[Items from a data source]
-- Opening Marker --

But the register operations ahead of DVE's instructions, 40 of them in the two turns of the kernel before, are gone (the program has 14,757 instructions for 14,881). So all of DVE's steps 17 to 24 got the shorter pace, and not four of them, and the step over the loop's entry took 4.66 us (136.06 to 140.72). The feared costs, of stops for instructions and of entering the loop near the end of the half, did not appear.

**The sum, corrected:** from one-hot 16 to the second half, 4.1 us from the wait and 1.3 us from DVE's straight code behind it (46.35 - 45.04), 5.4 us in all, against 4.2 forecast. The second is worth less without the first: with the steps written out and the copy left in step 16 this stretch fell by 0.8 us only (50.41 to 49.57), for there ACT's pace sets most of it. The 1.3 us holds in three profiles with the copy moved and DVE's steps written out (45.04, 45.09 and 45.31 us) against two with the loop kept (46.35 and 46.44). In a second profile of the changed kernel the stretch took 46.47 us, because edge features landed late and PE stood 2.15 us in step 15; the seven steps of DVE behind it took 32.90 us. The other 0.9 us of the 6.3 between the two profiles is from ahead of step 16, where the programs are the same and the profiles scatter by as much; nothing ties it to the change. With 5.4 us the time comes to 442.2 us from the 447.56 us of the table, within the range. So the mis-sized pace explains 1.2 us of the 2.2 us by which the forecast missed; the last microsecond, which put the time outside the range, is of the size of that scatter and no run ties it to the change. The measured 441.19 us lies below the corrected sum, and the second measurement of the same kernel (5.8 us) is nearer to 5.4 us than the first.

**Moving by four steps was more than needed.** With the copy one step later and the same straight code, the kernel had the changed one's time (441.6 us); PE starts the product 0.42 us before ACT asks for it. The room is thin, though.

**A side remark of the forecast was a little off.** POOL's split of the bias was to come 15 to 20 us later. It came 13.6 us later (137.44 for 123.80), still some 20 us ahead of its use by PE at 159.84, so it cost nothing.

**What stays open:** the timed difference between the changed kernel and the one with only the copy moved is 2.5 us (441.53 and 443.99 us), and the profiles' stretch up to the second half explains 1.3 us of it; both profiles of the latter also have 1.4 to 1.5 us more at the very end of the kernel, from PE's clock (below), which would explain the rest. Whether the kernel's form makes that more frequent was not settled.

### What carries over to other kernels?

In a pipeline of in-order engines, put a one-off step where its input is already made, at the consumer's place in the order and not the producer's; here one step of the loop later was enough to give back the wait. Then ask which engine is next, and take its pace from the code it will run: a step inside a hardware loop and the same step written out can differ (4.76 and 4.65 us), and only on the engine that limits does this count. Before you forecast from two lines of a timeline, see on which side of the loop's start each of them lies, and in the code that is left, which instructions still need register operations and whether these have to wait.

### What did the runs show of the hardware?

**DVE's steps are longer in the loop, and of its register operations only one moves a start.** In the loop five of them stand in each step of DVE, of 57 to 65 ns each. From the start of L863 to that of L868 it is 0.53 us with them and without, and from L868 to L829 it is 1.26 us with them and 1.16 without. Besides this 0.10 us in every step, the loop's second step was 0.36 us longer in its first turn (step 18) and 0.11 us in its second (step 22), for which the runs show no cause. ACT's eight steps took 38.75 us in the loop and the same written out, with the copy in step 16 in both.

-- Closing Marker --
-- Opening Marker --

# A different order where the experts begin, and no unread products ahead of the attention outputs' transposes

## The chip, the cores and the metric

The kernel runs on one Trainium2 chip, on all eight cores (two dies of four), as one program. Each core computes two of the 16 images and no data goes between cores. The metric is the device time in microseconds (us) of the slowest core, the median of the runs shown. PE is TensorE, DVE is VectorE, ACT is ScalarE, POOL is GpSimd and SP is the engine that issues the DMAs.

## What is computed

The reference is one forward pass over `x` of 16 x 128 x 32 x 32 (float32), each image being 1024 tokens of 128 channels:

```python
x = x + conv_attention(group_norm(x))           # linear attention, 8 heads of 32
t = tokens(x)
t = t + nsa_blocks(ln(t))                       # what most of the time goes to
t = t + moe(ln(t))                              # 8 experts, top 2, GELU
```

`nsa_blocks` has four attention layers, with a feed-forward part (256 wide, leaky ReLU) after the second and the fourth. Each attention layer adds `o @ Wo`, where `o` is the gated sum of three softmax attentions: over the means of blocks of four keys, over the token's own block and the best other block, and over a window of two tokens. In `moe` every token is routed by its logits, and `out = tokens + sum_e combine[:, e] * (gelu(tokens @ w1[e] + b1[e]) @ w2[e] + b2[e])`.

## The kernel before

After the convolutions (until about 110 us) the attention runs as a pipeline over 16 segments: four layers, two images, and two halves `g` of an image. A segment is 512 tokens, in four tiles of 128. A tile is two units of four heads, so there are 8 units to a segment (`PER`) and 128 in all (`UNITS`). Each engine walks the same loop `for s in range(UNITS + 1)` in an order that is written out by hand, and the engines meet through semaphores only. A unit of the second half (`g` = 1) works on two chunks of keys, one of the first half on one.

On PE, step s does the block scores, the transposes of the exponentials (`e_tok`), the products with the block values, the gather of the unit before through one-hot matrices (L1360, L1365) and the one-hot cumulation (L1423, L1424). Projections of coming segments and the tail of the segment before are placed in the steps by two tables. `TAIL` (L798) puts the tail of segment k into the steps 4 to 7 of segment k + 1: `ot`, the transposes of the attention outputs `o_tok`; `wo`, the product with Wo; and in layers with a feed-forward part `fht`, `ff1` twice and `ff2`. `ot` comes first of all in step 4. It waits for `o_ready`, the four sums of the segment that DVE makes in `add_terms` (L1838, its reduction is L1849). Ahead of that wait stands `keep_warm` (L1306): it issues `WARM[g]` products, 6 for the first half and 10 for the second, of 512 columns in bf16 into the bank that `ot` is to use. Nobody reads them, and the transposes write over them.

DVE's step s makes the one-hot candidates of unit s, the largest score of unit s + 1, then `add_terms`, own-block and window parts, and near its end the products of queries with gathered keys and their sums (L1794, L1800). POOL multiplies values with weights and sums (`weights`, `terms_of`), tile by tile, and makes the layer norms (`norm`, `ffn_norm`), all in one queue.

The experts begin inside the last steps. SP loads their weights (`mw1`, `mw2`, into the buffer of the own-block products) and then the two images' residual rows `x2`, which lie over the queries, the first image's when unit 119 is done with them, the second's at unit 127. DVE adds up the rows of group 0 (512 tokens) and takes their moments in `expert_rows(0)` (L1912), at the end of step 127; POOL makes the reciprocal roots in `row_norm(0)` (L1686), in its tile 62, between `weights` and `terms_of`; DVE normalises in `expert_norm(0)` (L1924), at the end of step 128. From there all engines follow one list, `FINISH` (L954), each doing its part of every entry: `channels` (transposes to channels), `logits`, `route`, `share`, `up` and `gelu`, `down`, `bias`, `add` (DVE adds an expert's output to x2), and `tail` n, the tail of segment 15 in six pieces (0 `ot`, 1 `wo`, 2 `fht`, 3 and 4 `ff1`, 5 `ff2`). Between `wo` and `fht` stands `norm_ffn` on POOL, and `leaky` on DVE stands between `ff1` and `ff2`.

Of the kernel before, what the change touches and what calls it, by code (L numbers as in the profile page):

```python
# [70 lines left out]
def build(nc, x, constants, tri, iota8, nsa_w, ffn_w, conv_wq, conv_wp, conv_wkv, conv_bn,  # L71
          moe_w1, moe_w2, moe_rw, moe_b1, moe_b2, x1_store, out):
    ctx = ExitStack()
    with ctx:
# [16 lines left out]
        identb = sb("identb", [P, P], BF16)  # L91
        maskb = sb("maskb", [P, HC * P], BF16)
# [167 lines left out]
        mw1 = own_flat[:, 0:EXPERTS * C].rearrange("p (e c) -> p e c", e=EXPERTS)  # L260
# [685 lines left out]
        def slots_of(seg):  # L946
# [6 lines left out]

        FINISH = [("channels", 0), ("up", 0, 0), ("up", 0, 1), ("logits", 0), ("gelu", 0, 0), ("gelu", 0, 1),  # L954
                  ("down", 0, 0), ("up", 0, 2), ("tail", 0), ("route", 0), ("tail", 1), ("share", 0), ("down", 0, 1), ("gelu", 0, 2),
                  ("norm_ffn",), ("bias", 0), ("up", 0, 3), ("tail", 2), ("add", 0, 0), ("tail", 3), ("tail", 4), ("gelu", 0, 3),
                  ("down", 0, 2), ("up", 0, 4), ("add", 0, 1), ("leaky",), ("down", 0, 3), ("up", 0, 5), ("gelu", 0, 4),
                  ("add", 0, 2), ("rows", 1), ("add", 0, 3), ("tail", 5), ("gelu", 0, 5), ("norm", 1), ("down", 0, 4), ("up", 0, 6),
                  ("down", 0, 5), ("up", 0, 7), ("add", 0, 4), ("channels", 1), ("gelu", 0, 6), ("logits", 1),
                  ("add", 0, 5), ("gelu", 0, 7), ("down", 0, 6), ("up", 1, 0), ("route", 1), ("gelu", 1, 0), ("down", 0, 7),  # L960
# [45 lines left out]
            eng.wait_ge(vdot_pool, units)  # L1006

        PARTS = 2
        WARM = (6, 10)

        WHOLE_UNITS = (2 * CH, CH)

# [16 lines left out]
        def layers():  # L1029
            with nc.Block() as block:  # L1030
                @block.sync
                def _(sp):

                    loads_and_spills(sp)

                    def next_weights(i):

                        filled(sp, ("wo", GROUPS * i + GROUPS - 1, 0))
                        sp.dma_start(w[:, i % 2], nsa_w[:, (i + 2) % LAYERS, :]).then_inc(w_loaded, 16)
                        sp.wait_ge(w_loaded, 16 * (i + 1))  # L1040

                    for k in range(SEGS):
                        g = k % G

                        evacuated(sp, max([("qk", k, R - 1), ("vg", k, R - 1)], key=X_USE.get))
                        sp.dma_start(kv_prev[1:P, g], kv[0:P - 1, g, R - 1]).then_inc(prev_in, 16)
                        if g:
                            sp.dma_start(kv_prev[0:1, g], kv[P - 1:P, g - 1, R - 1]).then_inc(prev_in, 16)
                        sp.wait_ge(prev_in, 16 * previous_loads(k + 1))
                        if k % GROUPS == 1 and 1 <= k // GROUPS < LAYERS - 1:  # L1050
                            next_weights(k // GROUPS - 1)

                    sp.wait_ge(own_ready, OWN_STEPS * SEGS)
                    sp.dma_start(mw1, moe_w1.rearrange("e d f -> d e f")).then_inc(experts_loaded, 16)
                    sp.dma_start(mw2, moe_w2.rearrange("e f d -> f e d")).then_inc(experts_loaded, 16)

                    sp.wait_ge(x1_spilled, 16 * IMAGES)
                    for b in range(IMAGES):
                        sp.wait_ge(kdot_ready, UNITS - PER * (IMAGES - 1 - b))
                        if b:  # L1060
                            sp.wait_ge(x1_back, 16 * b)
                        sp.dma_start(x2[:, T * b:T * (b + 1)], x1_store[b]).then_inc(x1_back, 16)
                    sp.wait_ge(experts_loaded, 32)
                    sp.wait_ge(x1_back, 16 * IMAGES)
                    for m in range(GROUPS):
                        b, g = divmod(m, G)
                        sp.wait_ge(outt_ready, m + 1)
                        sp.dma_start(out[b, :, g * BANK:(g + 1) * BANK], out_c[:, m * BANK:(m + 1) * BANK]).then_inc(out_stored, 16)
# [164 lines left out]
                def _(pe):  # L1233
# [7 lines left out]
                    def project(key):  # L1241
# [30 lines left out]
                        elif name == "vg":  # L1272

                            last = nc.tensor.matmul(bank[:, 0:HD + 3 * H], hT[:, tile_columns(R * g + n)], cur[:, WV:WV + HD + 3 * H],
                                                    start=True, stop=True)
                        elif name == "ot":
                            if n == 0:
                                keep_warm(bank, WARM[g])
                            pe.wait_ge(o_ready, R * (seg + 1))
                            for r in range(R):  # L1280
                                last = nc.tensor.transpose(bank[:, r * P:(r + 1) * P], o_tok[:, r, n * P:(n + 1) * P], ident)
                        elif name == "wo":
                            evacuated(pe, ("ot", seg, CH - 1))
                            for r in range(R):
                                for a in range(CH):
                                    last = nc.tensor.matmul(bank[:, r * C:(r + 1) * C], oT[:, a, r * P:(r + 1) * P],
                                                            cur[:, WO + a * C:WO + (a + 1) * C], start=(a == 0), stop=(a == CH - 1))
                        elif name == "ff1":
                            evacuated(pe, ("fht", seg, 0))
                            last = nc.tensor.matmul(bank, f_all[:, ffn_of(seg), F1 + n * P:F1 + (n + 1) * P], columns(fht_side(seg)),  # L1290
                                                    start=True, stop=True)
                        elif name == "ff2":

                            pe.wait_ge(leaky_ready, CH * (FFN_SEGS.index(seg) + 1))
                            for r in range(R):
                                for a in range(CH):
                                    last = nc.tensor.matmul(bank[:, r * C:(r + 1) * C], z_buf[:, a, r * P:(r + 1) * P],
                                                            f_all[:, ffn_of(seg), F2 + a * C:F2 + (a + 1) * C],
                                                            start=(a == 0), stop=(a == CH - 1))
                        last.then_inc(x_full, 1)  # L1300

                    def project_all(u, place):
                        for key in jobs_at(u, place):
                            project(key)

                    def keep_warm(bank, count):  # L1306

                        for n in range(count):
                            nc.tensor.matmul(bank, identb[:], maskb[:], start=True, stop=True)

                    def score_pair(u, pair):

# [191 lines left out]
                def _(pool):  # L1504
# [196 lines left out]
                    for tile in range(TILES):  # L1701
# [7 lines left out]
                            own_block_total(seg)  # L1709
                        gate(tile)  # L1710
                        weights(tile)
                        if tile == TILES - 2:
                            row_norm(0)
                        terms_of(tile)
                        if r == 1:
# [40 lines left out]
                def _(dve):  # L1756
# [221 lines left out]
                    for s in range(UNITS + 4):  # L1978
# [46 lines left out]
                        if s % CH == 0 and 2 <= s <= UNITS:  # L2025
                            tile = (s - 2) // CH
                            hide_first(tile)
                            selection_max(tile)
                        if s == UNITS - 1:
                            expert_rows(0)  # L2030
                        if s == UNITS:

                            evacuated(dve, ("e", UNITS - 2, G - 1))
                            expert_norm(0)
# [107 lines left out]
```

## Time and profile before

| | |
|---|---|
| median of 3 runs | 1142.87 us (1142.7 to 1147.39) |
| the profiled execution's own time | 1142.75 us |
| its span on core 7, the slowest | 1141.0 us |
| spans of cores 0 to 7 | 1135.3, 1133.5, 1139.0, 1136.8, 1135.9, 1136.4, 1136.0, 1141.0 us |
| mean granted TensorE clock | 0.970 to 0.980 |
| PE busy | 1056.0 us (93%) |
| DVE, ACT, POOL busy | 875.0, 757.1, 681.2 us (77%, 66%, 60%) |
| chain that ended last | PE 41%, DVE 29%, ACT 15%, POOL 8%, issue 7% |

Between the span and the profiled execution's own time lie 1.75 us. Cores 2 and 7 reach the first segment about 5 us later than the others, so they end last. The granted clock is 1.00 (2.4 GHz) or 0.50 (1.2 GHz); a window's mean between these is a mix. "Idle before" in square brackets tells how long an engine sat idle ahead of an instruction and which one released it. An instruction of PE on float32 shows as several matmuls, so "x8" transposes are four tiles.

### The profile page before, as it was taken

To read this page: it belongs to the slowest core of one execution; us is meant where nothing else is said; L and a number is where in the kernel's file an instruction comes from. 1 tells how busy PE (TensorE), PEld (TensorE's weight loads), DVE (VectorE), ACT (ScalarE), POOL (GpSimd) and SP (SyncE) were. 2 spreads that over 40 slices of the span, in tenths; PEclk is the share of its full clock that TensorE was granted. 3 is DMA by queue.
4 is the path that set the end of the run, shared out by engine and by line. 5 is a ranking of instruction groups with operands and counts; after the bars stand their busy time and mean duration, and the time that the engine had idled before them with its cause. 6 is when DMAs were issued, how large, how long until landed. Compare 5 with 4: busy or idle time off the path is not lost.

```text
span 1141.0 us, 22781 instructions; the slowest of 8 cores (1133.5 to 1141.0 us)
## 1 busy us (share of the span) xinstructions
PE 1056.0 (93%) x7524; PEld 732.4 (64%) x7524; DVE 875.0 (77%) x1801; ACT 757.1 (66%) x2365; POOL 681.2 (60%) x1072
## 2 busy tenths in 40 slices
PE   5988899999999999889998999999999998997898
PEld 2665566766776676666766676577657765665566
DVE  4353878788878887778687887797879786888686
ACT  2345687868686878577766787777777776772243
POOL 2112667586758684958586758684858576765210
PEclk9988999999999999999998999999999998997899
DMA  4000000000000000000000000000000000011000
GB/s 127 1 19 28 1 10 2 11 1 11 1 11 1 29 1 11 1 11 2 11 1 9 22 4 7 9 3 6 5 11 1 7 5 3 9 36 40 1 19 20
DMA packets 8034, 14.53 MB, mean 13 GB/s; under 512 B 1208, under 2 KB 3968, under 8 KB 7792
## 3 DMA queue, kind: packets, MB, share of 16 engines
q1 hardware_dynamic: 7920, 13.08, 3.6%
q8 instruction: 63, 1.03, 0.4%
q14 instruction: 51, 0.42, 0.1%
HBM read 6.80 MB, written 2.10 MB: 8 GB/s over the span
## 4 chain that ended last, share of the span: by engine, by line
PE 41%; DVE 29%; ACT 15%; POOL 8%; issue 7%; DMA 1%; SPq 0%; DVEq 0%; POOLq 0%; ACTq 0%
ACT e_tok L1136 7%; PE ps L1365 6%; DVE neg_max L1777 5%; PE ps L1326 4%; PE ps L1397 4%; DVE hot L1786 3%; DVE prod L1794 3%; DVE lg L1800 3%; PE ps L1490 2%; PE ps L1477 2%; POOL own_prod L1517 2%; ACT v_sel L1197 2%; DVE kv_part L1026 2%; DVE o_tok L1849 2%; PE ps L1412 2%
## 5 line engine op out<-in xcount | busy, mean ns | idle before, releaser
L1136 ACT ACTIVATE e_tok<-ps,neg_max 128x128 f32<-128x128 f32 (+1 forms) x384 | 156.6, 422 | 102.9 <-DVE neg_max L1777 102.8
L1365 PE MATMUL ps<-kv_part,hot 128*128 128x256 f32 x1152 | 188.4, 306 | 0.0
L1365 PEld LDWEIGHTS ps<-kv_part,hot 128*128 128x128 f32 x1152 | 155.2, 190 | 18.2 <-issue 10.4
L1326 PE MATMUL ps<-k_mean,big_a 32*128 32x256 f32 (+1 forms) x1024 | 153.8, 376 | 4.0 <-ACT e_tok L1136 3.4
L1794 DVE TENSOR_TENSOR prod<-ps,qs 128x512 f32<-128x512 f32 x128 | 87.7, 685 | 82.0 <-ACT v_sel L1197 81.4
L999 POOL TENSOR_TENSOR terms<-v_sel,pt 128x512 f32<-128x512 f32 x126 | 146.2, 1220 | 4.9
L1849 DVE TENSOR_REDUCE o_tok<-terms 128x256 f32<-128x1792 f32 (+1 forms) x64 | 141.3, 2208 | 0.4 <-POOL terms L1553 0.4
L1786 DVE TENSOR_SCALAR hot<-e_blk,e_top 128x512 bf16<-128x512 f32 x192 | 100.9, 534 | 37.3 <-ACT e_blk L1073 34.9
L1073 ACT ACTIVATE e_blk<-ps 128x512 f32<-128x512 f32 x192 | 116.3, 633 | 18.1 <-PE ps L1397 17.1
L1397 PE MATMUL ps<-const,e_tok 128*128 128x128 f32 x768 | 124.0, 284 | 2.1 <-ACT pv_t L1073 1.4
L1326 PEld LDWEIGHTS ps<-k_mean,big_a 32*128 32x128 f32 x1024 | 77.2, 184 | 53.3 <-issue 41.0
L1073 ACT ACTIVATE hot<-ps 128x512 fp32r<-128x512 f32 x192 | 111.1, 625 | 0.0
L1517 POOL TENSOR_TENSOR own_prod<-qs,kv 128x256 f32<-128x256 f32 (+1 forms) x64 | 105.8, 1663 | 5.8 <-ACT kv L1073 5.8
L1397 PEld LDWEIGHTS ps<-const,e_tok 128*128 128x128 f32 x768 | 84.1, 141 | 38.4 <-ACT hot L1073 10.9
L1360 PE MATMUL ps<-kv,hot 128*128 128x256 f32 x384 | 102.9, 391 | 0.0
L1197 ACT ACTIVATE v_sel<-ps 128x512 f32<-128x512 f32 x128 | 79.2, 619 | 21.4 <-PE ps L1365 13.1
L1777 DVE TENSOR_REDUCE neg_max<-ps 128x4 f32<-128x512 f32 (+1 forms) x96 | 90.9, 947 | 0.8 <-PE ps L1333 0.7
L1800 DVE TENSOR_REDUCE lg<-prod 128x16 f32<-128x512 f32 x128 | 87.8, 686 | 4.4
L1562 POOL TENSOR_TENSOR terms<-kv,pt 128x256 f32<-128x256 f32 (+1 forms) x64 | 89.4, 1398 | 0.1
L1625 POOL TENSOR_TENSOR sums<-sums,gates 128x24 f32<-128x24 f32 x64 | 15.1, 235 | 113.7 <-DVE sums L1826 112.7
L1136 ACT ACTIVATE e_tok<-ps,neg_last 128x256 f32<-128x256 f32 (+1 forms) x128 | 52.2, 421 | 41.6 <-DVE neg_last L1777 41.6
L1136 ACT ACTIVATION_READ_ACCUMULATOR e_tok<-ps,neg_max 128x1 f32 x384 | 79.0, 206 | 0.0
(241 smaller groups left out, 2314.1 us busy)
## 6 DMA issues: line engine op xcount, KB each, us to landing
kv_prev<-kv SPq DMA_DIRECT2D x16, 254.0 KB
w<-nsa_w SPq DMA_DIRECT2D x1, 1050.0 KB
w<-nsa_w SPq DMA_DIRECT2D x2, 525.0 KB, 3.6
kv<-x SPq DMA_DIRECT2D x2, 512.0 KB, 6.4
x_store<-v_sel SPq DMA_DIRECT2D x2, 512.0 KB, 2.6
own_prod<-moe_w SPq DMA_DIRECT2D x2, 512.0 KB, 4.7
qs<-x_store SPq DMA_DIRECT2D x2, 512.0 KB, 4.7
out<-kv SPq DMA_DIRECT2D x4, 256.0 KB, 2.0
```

-- Closing Marker --

Task directions: From the data, report how many lines hold "ended", leaving out any other words.

Your response: 2